JUAN CARLOS ESCUDIER

 

Más allá de que uno sueñe con Granada, de que la bahía de Almería sea un inmenso coral o de que Sevilla tenga un color especial, lo de Andalucía no es normal se mire por donde se mire. Que, a tenor de las encuestas, y tras 36 años de gobiernos socialistas la comunidad se disponga a cabalgar a lomos del mismo caballo es una rareza, una excentricidad democrática difícilmente explicable por una sola causa.

Todo sería más sencillo de entender si la longevidad en el poder de los socialistas tuviera correspondencia con una excelsa gestión de los asuntos públicos, pero no es el caso. Andalucía se ha acomodado en el furgón de cola y se ha echado a dormir con las piernas sobre la mesa. Su tasa de paro cercana al 23% es insoportable y su PIB per cápita de 18.400 euros es casi 7.000 euros inferior a la media nacional. Más de cien mil millones de euros de fondos europeos después, la región ha vuelto a reclamar su puesto en la lista de las más pobres de Europa, aquellas cuya riqueza se sitúa por debajo del 75% de la media europea.

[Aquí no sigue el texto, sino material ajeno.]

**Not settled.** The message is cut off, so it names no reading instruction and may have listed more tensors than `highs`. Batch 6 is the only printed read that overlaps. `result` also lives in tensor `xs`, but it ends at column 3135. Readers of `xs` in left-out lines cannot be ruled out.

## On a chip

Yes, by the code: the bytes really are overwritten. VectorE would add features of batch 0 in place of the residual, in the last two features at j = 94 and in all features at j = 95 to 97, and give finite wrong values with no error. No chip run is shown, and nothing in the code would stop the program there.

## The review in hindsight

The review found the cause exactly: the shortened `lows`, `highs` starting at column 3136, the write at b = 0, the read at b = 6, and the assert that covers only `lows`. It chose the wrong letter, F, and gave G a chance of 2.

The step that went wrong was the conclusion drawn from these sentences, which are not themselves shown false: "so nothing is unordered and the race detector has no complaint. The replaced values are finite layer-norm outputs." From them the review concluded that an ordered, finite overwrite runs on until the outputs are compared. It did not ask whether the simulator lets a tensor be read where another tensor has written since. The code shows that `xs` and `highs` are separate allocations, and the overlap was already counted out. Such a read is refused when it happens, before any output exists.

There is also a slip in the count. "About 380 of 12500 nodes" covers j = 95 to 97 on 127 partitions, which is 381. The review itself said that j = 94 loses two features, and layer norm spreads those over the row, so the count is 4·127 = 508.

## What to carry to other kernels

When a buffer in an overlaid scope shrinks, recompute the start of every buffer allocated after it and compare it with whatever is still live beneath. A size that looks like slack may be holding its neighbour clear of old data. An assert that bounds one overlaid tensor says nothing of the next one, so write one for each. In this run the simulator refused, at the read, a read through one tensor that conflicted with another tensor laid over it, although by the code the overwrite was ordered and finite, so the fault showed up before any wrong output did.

Se enfadan mucho los andaluces cuando se menciona el voto cautivo o el clientelismo urdido desde la Junta, aunque sólo un ciego no vería que buena parte del empleo se fabrica desde la Administración, que las subvenciones son un maná que llueve discrecionalmente sobre empresas y sociedad civil, y que ese aceite engrasa una maquinaria de favores a la que no escapan ni las cofradías de la Semana Santa.

Podría pensarse que los socialistas andaluces han sido muy listos, excepcionalmente avispados a la hora de construir esta gigantesca tela de araña de prebendas y canonjías, aunque en este caso los méritos estén repartidos. Sólo con una oposición estulta e  incapaz de ofrecer alternativas creíbles ha sido posible esta singularidad que ni los nacionalismos más obstinados han sido capaz de imitar en sus respectivos feudos.

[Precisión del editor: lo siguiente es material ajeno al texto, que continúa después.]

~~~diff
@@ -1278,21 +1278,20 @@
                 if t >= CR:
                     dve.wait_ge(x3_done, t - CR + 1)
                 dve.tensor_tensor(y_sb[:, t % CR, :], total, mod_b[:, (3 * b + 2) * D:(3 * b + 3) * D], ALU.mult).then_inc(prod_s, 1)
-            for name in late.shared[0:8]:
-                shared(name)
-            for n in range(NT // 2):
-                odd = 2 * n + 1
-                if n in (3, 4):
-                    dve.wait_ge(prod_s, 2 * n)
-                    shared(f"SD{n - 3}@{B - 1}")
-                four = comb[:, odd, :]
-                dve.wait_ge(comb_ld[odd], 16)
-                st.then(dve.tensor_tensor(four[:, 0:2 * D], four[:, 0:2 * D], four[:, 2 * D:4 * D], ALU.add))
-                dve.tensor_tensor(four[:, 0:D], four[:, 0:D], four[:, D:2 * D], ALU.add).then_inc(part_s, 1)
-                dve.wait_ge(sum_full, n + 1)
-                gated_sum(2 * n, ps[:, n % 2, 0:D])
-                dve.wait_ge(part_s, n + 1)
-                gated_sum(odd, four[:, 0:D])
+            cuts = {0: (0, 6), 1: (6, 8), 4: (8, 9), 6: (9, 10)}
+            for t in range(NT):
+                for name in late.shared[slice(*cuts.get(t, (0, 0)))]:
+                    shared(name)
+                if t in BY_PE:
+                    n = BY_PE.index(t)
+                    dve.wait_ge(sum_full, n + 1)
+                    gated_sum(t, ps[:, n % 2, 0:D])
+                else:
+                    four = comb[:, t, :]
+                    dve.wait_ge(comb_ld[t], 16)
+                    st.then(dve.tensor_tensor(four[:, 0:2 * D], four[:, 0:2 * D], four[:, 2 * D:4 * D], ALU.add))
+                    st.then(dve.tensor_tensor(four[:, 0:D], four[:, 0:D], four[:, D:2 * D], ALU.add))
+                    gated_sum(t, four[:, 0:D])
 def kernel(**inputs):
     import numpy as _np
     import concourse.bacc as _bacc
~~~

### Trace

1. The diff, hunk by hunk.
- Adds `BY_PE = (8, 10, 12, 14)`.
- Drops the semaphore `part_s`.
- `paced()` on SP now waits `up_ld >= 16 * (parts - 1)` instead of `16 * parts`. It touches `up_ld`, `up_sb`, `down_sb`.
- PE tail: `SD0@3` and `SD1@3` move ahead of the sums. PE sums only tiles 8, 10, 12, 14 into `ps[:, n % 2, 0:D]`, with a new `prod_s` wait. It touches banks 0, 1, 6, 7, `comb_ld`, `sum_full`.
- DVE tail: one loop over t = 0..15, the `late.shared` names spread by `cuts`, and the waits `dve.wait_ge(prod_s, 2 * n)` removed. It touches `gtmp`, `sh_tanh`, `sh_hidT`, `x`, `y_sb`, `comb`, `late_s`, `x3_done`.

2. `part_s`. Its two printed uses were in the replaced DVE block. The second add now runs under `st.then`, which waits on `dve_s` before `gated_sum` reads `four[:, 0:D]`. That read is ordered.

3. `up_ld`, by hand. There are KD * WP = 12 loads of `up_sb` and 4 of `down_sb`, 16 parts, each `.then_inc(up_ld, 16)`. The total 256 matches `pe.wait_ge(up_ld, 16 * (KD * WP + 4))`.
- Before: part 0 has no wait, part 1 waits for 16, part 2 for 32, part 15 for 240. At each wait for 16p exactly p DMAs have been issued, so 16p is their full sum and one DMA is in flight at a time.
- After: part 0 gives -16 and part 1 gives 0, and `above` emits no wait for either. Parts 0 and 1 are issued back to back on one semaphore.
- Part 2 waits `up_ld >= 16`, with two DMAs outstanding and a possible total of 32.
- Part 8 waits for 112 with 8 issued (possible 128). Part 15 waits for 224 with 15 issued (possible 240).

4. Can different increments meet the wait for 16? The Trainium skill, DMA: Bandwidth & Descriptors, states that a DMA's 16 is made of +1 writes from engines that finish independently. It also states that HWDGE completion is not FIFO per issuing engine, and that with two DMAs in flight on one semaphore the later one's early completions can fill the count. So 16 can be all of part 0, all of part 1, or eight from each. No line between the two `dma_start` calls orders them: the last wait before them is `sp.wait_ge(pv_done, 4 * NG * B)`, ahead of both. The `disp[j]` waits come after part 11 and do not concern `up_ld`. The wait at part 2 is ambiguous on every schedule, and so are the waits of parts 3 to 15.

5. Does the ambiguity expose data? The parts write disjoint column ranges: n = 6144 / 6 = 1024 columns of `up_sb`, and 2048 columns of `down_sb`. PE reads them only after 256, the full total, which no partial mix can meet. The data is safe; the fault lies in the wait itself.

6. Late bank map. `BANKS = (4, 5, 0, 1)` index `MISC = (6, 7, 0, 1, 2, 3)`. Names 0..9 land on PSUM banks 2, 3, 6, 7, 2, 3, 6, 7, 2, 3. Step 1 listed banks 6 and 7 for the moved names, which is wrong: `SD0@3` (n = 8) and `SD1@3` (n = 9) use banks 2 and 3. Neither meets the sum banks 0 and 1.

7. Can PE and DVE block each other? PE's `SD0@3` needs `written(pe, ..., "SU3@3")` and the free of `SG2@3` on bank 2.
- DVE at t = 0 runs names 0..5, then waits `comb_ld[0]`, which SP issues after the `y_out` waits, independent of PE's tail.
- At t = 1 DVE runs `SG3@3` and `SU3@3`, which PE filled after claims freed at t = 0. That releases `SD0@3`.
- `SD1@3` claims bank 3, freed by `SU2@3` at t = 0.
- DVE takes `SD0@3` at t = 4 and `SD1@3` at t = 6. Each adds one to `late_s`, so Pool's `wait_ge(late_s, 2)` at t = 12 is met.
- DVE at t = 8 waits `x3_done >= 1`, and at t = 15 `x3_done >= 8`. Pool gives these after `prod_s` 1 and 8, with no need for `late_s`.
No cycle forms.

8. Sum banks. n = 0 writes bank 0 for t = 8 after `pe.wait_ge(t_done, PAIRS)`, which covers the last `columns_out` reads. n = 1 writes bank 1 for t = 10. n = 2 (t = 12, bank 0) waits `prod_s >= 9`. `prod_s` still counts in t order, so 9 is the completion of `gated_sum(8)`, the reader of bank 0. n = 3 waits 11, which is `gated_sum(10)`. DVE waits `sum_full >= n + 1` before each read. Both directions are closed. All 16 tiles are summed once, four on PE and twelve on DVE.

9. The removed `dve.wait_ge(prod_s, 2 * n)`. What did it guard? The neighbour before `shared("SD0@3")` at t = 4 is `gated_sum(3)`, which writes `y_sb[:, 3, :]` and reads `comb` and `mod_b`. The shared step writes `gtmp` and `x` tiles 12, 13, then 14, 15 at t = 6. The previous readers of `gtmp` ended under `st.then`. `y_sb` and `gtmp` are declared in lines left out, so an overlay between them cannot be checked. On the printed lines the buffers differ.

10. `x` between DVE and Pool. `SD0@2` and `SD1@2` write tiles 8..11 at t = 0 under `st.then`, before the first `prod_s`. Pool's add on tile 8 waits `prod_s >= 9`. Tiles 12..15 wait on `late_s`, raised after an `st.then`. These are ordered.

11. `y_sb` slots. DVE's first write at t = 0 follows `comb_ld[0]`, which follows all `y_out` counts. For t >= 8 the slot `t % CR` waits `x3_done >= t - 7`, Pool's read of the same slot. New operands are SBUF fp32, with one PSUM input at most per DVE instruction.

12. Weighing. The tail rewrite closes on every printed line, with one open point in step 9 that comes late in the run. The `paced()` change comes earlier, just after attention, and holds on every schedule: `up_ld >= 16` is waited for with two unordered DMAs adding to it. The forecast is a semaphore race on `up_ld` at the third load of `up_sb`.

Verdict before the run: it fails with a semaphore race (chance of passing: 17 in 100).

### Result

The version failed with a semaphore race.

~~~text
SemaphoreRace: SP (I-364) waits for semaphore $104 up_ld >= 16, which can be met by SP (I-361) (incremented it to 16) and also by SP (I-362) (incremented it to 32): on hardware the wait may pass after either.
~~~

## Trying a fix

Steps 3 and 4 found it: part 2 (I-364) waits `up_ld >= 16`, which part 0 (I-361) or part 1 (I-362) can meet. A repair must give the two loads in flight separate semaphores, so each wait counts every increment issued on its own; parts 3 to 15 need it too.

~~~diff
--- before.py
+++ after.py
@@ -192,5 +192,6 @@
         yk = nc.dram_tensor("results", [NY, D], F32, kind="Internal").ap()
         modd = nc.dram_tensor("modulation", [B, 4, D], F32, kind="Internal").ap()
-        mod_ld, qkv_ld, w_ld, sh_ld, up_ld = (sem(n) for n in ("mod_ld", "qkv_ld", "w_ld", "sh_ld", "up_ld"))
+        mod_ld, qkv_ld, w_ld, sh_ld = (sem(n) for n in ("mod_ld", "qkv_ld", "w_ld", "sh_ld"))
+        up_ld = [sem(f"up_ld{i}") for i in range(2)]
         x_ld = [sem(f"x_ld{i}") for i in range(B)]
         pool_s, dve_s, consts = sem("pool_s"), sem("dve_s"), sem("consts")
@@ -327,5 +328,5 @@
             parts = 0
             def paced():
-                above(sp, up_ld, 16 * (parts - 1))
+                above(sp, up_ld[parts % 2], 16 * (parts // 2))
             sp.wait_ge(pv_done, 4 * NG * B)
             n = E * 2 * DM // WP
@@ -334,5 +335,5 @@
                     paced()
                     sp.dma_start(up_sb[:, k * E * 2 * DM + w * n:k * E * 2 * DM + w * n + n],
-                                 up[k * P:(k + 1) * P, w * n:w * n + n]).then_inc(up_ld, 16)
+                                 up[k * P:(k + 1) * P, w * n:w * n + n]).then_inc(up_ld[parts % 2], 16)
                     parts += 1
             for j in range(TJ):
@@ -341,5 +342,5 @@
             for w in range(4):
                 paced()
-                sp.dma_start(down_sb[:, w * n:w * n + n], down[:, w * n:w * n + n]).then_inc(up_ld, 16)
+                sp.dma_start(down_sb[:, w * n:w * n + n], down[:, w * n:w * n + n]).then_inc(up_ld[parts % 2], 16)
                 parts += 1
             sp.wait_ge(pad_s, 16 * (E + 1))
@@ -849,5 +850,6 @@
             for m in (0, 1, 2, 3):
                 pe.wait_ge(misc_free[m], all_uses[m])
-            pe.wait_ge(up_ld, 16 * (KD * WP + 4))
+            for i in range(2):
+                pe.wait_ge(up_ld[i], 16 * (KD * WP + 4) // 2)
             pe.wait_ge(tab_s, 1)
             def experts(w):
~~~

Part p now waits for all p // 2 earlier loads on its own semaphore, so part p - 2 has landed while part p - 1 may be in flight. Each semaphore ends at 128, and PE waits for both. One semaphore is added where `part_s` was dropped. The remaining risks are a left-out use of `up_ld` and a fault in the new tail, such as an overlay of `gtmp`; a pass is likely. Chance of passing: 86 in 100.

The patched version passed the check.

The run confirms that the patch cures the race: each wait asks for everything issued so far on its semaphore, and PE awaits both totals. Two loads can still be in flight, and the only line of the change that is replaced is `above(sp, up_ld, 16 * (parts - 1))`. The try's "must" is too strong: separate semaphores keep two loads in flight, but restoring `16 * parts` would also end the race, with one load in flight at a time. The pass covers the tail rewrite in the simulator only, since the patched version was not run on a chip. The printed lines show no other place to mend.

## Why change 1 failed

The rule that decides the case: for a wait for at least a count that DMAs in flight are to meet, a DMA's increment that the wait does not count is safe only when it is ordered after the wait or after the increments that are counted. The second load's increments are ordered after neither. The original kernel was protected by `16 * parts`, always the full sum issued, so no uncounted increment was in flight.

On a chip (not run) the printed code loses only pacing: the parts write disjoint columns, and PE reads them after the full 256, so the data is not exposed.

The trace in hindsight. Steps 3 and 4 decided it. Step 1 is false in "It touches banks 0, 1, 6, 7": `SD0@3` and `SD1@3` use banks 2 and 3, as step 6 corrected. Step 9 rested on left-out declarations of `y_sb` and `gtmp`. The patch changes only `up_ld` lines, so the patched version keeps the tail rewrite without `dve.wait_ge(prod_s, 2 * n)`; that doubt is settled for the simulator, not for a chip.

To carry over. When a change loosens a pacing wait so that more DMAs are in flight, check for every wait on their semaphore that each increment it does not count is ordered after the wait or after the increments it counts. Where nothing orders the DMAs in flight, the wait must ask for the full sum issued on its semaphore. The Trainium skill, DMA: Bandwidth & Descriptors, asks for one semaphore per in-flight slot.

Llegaba este jueves Felipe González a dar su apoyo a Susana Díaz horas antes de que arrancara la campaña electoral, y se veía obligado a explicar esa insólita permanencia que ha hecho de su partido una fuerza perenne, perpetua, un régimen en toda regla. Según dijo, aceptar la derrota y no la alternancia es la esencia de la democracia. Se trata de una curiosa filosofía que el expresidente sólo aplica cuando le interesa.

La alternancia garantiza algo esencial para el sistema que es el control de los gobernantes y la renovación del aire viciado. Conviene a las instituciones porque previene el anquilosamiento y permite la comparación. No es tan obligatoria como necesaria. Es profiláctica, higiénica y saludable, incluso para los partidos a los que desplaza.

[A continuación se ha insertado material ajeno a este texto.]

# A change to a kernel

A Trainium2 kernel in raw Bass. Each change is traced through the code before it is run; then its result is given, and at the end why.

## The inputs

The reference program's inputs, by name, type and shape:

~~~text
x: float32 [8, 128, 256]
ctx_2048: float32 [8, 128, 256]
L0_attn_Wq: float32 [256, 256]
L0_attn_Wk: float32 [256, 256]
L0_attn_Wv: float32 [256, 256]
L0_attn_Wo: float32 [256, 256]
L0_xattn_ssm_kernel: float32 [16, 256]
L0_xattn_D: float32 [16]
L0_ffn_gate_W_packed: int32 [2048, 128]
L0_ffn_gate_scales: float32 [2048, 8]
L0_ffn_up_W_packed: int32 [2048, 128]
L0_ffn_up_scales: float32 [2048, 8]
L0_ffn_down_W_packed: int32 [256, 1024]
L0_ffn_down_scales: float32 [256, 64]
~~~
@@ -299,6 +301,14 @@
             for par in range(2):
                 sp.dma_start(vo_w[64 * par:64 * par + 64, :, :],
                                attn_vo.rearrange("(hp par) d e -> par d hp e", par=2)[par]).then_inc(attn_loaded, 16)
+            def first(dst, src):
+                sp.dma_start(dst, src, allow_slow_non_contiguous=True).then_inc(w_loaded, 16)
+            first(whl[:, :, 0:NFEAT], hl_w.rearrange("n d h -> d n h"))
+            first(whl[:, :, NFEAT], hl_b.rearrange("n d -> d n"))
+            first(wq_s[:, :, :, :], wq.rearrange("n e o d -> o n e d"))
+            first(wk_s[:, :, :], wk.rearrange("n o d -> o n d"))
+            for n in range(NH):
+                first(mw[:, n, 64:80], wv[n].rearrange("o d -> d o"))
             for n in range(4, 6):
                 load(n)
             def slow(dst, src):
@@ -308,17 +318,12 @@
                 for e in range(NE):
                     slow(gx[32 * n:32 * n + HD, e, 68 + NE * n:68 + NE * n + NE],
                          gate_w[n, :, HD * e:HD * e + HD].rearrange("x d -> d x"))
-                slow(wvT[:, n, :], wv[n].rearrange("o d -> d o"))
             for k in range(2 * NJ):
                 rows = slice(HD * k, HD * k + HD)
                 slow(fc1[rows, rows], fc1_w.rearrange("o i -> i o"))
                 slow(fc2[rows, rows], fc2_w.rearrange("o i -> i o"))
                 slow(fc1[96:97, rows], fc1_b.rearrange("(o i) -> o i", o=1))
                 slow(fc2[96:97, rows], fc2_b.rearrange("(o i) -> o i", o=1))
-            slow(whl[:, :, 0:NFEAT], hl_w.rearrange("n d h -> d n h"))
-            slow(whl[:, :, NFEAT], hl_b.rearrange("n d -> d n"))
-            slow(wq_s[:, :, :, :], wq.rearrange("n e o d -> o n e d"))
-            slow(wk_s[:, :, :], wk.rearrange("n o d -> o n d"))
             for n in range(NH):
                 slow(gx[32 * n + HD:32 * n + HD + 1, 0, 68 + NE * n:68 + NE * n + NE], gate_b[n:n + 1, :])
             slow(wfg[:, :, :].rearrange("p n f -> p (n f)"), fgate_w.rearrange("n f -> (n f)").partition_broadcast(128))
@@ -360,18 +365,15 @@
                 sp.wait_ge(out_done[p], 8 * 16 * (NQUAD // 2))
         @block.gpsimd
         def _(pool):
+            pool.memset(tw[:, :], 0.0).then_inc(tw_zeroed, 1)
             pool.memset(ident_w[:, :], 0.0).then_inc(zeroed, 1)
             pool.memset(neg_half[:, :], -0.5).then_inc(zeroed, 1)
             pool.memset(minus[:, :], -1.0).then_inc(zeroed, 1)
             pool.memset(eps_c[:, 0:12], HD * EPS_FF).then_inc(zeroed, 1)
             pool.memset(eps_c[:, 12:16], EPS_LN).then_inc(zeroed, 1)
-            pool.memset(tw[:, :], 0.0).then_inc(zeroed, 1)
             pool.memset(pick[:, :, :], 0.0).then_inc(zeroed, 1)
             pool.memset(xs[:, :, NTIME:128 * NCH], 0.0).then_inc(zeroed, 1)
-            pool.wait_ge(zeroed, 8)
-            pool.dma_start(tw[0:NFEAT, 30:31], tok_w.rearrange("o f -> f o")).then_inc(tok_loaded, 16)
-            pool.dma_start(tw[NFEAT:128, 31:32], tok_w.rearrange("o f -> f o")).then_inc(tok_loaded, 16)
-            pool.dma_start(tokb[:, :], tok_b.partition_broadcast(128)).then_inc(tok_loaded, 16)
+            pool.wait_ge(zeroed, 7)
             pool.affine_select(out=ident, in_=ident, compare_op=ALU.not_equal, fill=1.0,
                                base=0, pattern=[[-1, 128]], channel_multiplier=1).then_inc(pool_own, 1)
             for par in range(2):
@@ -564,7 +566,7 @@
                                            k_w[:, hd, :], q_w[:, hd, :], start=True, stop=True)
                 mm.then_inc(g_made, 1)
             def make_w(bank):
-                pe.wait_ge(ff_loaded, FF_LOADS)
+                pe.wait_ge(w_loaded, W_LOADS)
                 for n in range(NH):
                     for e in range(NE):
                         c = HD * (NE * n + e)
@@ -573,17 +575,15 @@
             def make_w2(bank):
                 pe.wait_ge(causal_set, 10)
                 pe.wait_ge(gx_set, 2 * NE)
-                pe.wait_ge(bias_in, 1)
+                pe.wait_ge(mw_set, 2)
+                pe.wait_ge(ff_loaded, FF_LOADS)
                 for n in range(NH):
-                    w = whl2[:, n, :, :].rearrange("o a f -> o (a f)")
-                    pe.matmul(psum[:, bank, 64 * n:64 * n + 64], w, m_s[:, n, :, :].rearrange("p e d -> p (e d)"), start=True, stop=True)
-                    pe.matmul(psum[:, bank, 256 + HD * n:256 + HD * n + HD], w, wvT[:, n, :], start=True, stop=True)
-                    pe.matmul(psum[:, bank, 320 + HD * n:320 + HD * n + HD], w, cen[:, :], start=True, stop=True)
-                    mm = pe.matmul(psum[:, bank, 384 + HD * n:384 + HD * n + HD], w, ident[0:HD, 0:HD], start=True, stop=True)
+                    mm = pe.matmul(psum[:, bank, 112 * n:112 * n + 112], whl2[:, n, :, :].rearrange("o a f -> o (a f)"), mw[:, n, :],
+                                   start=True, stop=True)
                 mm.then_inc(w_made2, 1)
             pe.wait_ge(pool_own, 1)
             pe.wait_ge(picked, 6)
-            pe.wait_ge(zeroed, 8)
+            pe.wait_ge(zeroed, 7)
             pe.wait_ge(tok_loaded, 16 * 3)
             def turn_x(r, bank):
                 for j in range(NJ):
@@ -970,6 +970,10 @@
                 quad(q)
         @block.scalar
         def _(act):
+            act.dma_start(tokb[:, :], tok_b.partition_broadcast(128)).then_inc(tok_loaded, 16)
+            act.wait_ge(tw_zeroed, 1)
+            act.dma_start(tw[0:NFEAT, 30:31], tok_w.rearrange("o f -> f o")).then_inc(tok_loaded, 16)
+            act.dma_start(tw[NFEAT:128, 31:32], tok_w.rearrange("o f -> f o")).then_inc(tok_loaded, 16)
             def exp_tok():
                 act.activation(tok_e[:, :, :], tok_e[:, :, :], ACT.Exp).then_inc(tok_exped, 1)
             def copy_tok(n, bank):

Los andaluces votarán lo que les dé la gana porque están en su derecho. No se trata aquí de estigmatizar al PSOE, pero desde la propia izquierda se alberga la esperanza de que, tras las elecciones, tenga que compartir el poder y otros ojos miren bajo las alfombras y pasen la aspiradora. Es inimaginable la suciedad que puede acumularse tras casi cuatro décadas de indiferencia a la prueba del algodón.